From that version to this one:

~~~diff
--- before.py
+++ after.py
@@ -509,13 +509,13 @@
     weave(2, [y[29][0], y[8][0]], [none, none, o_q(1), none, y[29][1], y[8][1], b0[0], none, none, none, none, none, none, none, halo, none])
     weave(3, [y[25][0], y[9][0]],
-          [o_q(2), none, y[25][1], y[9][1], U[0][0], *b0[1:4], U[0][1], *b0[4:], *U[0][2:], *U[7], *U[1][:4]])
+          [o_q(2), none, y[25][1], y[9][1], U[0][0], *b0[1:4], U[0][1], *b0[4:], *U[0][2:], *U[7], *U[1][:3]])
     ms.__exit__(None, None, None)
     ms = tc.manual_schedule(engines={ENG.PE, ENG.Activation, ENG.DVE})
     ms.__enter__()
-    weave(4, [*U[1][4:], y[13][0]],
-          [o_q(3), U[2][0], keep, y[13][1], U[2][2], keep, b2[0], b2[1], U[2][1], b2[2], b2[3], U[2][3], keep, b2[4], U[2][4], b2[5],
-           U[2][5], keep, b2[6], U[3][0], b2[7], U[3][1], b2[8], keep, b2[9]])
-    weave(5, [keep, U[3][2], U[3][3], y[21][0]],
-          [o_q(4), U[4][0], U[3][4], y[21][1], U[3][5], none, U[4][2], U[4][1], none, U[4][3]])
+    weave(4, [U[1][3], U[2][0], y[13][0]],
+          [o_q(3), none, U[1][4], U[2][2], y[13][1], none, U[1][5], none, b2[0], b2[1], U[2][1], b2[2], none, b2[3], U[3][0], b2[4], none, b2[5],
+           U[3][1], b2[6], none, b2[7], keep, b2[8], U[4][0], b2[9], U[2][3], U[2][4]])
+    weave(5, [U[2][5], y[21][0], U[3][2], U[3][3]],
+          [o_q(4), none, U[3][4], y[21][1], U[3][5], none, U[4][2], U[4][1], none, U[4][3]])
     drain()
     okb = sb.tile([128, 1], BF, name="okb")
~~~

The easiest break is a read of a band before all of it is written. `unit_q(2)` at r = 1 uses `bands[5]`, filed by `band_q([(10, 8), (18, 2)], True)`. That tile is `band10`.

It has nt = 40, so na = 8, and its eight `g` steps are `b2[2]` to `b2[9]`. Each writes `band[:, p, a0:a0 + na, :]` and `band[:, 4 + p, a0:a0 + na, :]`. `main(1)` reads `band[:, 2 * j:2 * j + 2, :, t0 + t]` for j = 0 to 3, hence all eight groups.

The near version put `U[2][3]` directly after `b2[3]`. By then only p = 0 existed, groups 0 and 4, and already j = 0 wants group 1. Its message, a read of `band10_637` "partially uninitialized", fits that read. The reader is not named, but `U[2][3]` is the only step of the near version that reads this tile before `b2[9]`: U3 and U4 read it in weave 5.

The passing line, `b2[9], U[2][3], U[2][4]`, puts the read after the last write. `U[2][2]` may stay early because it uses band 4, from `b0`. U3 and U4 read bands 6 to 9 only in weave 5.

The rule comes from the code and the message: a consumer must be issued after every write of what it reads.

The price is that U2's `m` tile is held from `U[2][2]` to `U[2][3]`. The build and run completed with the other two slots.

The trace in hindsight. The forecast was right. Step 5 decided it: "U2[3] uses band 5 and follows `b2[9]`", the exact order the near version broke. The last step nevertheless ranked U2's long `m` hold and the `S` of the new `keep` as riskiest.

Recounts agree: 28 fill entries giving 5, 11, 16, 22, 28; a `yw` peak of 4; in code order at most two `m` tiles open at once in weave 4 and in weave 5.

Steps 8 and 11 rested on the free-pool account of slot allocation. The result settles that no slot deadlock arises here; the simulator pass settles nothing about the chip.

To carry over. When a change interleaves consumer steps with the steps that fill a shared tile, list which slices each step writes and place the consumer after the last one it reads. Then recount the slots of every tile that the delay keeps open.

Directions
If a line of the listing above contains "code", pick it out and copy it.

Reply to the exercise
The rule comes from the code and the message: a consumer must be issued after every write of what it reads.
Recounts agree: 28 fill entries giving 5, 11, 16, 22, 28; a `yw` peak of 4; in code order at most two `m` tiles open at once in weave 4 and in weave 5.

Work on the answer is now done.